BAJA SSV 2021 :  UNE PREMIÈRE, SILENCE, ON ROULE !

 

 

Une épreuve sur le devant de la scène, dans la pure tradition

 

Ce n’est pas la suite de ‘’Lawrence d’Arabie’’, mais une toute nouvelle épreuve automobile, organisée sur les terres Marocaines. Une première, silence, on roule !

Les derniers mois de la saison 2021 sont évidemment sous haute surveillance, puisque la plupart des épreuves internationales vont devoir se dérouler sur quatre mois. Dans ces conditions, ce n’est pas facile de respecter un calendrier normalement étalé sur 12 mois, en si peu de temps, mais la bonne intelligence de plusieurs organisateurs fait que pratiquement tout le monde a réussi à se glisser dans ce temps court et imparti, avant 2022.

Si aujourd’hui, les épreuves internationales reprennent leur rythme de croisière au Maroc, c’est en partie grâce à la maîtrise des pouvoirs publics face au virus, et à l’autorisation de sa Majesté, le Roi Mohammed VI.

Bientôt, ce sont 23 millions sur 36 millions d’habitants que compte la population Marocaine qui seront prochainement vaccinés, soit 80% de ses habitants à la fin de l’automne. Malgré tout, chacun doit rester vigilent pour que toutes les compétitions se déroulent normalement.

Quelle volupté de retrouver ces terres Marocaines après 18 mois d’abstinences ! La première BAJA SSV s’est donnée rendez-vous à Ouled Driss, commune située à quelques encablures de la frontière Algérienne.

 

 

C’est donc un plateau renforcé de qualité que Chris Armelin a su attirer, malgré les contraintes sanitaires qui ne sont toujours pas terminées. Pour cette première édition, la Baja SSV accueil un ancien multiple vainqueur du Paris-Dakar, en la présence remarquée du pilote Cyril Neveu, quintuple vainqueur moto du Paris-Alger-Dakar et ancien organisateur du Rallye de Tunisie NPO (Neveu Pelletier Organisation).

On ne gagne pas cinq Dakar par hasard, ni sur un coup de chance. Aujourd’hui, Cyril est un homme nouveau qui sort de sa retraite et de sa méditation, comme Jonas est sorti nouveau du ventre de la baleine biblique. Après trente ans d’absence sur l’épreuve mythique, par la force des choses, le guerrier devient le meilleur ‘’ambassadeur’’ de cette compétition.
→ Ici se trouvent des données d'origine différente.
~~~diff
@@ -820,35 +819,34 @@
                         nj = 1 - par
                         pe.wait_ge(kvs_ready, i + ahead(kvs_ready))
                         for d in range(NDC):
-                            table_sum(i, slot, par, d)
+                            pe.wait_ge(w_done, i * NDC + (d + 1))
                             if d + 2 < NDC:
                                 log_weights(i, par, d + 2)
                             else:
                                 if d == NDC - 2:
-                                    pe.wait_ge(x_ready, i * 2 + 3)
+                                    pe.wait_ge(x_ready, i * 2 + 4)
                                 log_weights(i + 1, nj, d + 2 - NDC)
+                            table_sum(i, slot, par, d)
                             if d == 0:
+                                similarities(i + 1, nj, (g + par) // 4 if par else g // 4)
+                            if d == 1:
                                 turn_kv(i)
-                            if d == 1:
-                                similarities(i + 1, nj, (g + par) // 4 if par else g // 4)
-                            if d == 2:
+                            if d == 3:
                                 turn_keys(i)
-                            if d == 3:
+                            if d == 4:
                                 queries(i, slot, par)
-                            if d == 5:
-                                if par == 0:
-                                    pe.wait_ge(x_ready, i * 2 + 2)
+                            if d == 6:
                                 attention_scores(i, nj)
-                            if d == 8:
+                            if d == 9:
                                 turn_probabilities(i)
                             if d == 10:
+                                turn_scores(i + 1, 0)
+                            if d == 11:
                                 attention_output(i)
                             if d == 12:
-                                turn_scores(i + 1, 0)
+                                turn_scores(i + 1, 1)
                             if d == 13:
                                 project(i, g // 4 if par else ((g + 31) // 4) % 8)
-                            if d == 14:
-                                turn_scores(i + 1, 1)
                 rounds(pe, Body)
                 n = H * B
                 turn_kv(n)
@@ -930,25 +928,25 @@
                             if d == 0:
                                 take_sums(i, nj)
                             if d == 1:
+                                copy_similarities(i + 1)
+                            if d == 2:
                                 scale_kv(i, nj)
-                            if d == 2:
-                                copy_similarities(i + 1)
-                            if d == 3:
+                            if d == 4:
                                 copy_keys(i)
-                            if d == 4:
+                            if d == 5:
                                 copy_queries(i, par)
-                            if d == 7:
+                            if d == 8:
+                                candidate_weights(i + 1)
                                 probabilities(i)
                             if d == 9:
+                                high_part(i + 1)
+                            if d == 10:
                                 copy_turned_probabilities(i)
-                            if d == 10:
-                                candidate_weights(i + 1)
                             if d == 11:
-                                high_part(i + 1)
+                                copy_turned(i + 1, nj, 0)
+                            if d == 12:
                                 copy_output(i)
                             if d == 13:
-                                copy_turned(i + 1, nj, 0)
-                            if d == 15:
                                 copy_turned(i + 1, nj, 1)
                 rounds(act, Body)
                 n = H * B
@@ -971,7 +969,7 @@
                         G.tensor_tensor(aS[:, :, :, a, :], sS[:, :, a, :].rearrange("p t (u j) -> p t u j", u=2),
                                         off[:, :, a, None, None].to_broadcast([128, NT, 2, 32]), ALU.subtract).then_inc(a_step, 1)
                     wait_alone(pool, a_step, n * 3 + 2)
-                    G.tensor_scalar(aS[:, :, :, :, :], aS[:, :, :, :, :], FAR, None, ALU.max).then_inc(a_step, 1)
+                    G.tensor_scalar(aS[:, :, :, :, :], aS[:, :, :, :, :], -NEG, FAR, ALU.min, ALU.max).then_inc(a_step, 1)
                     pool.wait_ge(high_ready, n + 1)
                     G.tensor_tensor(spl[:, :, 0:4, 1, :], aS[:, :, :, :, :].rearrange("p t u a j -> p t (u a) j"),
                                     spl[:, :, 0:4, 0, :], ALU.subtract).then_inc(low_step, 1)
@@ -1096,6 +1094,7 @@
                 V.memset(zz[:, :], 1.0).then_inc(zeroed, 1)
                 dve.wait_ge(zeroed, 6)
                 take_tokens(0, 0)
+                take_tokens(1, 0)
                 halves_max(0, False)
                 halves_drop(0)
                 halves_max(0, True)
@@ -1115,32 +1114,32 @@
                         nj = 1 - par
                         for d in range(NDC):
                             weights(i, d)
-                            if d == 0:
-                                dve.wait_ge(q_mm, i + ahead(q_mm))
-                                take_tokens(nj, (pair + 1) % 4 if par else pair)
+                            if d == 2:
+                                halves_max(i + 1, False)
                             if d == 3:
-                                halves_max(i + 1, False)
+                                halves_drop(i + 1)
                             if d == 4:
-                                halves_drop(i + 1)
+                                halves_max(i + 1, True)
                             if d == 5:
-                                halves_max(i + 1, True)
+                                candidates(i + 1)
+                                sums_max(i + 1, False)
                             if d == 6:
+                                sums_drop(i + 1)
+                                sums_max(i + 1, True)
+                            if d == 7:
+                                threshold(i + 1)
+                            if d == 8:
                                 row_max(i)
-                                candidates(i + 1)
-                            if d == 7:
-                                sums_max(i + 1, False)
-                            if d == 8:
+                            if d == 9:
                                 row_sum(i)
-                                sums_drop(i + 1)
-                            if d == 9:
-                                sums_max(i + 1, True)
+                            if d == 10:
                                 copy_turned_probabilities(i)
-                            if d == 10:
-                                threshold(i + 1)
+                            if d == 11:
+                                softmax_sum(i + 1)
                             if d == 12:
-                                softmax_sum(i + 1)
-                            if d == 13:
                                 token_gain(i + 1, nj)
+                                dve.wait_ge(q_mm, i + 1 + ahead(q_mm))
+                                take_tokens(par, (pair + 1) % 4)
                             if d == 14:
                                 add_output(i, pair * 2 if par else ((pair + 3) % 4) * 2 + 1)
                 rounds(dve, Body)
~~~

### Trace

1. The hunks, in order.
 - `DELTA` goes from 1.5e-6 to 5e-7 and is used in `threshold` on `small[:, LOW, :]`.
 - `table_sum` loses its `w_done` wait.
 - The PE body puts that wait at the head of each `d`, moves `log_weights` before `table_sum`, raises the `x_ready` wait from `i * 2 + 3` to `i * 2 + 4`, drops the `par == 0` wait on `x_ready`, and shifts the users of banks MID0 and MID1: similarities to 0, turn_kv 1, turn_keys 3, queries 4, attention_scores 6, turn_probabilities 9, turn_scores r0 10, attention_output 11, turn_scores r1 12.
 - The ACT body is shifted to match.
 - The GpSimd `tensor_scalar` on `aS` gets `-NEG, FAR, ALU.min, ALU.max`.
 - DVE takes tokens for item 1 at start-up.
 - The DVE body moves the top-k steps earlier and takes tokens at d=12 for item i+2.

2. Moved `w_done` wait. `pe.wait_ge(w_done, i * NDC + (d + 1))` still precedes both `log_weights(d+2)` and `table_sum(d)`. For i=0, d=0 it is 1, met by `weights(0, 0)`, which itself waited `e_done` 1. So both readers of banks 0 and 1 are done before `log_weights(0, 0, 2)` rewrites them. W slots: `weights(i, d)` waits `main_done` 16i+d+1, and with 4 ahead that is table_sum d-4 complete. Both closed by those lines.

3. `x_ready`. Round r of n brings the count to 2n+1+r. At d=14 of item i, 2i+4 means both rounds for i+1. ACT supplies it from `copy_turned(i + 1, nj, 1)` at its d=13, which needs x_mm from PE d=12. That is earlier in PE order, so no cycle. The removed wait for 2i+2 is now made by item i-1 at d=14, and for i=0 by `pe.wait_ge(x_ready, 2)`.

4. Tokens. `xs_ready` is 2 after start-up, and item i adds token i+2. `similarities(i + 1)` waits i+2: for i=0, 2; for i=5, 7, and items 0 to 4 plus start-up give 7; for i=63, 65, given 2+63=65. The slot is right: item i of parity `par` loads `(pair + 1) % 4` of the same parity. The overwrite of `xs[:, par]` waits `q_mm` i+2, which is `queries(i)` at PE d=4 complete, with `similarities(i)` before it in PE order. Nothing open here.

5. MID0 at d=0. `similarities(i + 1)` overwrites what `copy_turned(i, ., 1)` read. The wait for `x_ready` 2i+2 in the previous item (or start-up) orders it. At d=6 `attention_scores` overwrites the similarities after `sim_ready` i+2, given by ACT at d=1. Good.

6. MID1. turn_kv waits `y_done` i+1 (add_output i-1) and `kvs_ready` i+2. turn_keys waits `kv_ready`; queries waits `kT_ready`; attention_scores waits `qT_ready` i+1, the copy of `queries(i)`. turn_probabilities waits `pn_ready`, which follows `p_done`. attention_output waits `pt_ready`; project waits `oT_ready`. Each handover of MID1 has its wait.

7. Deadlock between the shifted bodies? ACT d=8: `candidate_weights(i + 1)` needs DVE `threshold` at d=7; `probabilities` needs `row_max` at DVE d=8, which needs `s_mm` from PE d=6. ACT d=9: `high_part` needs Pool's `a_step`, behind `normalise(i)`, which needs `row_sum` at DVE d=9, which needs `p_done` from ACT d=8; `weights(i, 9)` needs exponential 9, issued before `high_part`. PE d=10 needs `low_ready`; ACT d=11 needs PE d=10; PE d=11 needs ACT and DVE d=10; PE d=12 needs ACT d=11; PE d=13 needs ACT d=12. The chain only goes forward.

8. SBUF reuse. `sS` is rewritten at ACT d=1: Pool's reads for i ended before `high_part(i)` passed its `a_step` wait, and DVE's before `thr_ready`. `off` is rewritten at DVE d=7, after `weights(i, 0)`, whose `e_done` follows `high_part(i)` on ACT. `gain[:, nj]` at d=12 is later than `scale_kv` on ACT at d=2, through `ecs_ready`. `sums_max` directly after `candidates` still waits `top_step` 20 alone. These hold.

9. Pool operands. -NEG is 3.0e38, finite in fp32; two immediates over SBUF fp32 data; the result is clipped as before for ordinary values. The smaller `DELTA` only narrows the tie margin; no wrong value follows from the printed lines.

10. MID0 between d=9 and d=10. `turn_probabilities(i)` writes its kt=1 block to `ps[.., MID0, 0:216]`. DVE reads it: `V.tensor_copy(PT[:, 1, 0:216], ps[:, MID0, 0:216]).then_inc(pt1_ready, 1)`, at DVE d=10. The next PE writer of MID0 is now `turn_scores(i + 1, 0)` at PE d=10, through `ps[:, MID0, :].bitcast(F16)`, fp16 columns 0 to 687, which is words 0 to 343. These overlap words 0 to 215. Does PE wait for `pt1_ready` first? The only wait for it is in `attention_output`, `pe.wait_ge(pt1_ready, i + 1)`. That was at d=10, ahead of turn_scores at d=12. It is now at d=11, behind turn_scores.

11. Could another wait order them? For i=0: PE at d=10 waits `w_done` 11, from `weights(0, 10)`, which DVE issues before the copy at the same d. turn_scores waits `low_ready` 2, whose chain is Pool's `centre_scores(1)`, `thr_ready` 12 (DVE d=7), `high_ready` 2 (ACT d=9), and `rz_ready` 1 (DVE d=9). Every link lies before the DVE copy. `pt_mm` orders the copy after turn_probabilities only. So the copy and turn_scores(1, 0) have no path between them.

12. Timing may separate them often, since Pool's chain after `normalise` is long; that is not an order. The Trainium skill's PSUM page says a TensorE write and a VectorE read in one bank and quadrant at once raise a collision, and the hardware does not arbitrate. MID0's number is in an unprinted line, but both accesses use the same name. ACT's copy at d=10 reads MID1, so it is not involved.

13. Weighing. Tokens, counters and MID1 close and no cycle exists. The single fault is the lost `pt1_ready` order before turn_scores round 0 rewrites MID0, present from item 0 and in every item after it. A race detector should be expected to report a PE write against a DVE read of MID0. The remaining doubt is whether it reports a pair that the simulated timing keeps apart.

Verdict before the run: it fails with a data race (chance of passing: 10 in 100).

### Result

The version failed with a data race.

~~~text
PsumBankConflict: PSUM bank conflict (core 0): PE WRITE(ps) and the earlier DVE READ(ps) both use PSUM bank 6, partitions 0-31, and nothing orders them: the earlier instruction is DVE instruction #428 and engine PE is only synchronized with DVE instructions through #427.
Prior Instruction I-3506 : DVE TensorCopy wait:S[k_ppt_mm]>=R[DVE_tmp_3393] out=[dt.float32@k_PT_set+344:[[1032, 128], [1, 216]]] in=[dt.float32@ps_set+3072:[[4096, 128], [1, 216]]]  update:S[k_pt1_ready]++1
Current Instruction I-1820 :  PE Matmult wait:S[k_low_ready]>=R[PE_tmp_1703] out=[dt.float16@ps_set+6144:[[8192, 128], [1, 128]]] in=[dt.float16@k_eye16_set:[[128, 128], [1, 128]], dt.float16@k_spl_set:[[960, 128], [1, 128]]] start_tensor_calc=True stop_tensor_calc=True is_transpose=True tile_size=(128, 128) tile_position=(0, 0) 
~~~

Au bivouac, pas d’autographe et pas de couronne, Cyril est venu avec son fils Alexis pour rouler sur un Can-Am Maverick préparé par ‘’MMP Compétition’’, pour se confronter aux meilleurs pilotes de la catégorie.

Cette formule Baja permettra au duo de mesurer la fiabilité des véhicules de l’écurie MMP, inscrits sur le Dakar 2022.

L’organisateur réalise un bon coup médiatique en sortant ce héros des temps modernes qui, depuis ces dernières années organise sous le nom de ‘’Cyril Promotion’’, des rallyes pour voitures anciennes et GT modernes. Nous le savons tous, chassez le naturel, il revient toujours au galop !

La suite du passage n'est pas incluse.